Like Boarding Gate, Flight of the Red Balloon is centered on a spectacular, courageously off-putting performance—namely, Juliette Binoche’s turn as a distracted, frowsy single mom whose current job appears to be narrating a Yuan Dynasty puppet play. In subject matter as well as self-reflexivity, the movie is surprisingly close to Hou’s masterpiece The Puppetmaster—albeit looser, more lyrical, and much devoted to the problem of orchestrating “nothing” in impossibly tight spaces.

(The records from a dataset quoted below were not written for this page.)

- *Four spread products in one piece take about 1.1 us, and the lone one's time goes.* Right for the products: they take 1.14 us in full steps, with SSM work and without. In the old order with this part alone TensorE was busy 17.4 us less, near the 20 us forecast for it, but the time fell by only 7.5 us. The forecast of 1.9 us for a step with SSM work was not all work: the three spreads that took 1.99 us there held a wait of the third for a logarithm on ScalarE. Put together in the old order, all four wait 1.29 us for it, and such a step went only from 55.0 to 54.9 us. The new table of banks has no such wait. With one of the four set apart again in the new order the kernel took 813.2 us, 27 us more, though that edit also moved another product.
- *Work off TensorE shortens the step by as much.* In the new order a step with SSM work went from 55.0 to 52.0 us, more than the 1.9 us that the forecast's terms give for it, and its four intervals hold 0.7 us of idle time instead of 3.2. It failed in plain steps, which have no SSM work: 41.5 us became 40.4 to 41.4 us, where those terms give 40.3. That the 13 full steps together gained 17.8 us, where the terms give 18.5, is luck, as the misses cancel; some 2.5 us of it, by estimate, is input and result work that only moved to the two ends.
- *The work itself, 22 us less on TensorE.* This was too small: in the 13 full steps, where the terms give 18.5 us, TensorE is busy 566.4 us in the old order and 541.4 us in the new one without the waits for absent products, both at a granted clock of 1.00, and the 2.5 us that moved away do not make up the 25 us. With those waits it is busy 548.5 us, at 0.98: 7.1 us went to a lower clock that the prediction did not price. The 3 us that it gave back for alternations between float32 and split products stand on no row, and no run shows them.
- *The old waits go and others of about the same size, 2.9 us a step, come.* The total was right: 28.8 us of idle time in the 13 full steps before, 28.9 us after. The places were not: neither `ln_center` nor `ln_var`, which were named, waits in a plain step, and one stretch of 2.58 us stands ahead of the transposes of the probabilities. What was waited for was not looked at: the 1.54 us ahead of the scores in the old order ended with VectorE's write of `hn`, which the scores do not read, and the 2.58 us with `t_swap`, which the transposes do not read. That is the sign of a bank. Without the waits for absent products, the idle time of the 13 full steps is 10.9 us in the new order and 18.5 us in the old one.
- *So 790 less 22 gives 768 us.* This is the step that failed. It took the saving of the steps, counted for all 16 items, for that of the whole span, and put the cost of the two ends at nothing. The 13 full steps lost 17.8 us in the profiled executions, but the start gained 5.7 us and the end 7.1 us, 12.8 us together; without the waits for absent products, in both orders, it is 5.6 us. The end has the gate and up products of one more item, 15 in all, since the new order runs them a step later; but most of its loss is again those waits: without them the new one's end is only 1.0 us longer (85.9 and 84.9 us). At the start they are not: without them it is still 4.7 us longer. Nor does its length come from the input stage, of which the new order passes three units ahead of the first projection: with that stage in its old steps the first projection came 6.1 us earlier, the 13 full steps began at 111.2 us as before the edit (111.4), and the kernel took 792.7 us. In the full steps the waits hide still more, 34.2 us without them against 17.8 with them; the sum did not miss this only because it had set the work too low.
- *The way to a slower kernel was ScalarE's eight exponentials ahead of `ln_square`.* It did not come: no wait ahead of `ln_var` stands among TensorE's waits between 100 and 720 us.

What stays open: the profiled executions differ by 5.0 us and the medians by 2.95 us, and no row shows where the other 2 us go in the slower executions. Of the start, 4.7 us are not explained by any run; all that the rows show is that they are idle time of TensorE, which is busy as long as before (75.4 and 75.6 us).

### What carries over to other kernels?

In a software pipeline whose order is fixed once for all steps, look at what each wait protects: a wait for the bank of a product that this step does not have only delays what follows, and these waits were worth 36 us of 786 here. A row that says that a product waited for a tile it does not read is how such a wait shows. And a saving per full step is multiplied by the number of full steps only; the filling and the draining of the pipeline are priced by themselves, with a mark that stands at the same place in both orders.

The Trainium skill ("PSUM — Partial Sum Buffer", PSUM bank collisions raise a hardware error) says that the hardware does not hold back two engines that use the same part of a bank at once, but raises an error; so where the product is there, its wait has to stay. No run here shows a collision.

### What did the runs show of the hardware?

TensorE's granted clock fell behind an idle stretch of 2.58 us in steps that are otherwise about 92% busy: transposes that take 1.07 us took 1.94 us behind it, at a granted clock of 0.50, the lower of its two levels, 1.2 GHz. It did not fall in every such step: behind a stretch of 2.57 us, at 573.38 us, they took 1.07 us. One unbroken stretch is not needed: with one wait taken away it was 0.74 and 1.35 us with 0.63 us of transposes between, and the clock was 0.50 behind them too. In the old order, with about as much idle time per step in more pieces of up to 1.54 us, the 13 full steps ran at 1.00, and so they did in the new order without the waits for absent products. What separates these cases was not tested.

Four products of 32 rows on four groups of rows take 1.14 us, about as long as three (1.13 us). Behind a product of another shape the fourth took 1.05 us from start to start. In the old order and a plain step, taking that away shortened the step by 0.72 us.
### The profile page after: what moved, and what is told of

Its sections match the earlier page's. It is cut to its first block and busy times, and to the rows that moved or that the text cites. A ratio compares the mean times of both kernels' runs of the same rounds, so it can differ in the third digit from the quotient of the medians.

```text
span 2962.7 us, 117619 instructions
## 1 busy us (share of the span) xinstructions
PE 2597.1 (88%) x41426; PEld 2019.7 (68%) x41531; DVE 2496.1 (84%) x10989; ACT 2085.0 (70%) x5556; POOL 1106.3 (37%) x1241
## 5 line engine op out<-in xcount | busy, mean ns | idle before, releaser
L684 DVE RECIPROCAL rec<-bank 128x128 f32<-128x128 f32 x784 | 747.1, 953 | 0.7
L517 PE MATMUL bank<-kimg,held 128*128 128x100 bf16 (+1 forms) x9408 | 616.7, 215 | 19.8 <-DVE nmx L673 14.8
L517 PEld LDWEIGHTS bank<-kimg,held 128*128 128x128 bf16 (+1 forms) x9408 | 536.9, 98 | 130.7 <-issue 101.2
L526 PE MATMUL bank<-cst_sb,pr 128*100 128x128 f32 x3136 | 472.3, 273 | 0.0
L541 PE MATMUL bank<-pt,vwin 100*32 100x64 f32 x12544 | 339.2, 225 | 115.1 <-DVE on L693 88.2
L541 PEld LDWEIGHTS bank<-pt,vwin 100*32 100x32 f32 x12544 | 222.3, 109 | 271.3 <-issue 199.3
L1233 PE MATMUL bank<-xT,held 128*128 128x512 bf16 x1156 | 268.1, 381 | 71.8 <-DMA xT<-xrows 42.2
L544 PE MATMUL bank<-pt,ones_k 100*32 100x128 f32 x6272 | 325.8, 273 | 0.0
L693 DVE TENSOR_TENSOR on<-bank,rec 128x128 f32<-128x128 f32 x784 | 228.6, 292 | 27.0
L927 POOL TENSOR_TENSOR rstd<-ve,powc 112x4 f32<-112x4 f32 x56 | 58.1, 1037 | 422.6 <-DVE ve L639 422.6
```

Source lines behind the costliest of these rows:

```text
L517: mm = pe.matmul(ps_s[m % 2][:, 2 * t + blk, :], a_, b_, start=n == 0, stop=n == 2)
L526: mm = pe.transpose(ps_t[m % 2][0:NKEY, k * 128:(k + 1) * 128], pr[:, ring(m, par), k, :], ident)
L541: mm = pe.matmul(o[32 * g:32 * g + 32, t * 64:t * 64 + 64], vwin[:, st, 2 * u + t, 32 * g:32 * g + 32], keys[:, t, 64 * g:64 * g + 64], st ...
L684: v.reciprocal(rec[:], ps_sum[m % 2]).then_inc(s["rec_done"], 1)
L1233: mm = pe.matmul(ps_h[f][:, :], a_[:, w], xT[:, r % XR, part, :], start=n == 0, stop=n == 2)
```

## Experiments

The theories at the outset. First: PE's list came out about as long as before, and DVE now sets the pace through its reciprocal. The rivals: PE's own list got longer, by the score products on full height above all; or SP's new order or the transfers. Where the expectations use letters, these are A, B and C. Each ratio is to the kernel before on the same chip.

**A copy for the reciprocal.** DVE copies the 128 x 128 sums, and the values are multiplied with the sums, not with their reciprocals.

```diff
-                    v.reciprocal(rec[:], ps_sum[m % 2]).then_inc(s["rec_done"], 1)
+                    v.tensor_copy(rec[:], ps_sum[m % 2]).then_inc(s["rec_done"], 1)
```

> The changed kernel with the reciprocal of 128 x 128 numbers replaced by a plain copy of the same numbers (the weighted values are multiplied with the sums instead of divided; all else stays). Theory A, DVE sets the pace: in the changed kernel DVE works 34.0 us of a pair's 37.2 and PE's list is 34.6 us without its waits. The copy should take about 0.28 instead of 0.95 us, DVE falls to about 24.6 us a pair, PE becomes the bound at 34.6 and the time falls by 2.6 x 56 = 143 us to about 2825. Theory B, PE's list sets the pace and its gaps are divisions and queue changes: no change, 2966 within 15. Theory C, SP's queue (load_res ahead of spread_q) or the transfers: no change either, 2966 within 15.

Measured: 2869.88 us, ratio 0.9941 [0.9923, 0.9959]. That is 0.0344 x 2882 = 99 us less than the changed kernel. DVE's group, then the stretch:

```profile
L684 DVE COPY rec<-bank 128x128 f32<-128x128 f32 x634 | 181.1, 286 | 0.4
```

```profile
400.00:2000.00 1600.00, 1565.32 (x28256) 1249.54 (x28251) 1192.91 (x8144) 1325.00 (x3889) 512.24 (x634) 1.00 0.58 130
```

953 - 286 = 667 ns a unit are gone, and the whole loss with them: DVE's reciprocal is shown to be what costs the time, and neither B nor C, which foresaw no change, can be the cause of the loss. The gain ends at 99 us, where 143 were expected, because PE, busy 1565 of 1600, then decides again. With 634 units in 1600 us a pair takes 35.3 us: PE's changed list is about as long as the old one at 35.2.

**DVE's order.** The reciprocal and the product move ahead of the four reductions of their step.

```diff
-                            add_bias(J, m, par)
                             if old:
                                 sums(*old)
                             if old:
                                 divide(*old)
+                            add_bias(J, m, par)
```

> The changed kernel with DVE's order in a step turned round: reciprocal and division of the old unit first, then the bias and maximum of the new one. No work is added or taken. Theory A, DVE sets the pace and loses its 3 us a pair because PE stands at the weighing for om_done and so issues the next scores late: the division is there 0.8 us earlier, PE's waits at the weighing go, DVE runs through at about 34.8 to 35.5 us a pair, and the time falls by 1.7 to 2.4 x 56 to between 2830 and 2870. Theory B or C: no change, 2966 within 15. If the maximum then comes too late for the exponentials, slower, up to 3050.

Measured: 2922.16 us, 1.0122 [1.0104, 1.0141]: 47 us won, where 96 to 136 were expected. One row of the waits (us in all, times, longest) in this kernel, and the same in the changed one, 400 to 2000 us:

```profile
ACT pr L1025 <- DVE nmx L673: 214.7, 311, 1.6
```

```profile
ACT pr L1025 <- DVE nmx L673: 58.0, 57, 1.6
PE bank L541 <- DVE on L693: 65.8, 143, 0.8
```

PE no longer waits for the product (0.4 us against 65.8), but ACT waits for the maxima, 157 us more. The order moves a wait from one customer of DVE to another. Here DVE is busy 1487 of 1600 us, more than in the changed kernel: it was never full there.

The official selection includes two other Chinese film-objects: Triangle, in which Tsui Hark, Ringo Lam, and Johnnie To handle successive chunks of the same crime story. The result is more subtraction than addition; a more productive instance of less-as-more is Wang Bing’s three-hour, three-set-up documentary He Fengming: A Chinese Memoir. Unprompted and unrelenting, an elderly Chinese woman recounts her harrowing experiences during the 1950s anti-Rightist campaign and 1960s Cultural Revolution in a torrent of words that is not only a devastating critique of Chinese Communism but, in a way, the festival’s most remarkable performance.
The biggest Chinese crowd-pleaser, however, has been Li Yang’s Blind Mountain. An apt follow-up to Li’s corrosive coal-mine thriller Blind Shaft, Blind Mountain—in which a college student is abducted and sold as a bride—has a similar documentary subtext and “blind” narrative force. Indeed, the shockingly abrupt ending brought down the house at normally soignée Salle Debussy. The scene in which rural medics demand payment up front before attending a dying patient was worthy of Michael Moore’s pamphleteering Sicko, a scattershot evisceration of the American health system that’s most effective when identifying said system as a raging capitalist symptom.
Speaking of social ills, it’s pretty darn amazing that each of the last three Cannes film festivals has featured a terrific Romanian movie. There was The Death of Mr. Lazarescu in 2005, 12:08 East of Bucharest (soon to open in New York) in 2006, and this year Cristian Mungiu’s 4 Months, 3 Weeks & 2 Days. The title refers to the length of a particular pregnancy and the movie concerns two college students as they attempt to have it terminated.
Set in 1987, when abortion was illegal in Romania, 4 Months depicts late Communism as a barter economy in which everything is a hassle and male privilege is a given. The young women are naive but sympathetic. The movie’s unsentimental humanism is all the more impressive in the light of Andrei Zvyagintsev’s The Banishment, a Christian allegory also in competition centered on an unwanted pregnancy. Zvyagintsev won first prize at Venice his first time out with The Return; The Banishment is even more accomplished, but while it is in essence the imitation of art, 4 Months is the imitation of life.
A movie of long, behavioral takes, 4 Months resembles Lazarescu—which was shot by the same DP—in choreographing a process. The tone, however, is more grim than grimly humorous. Brilliant as it is, 4 Months is likely to be a harder sell: It’s a movie about abortion that makes Vera Drake look like Mary Poppins.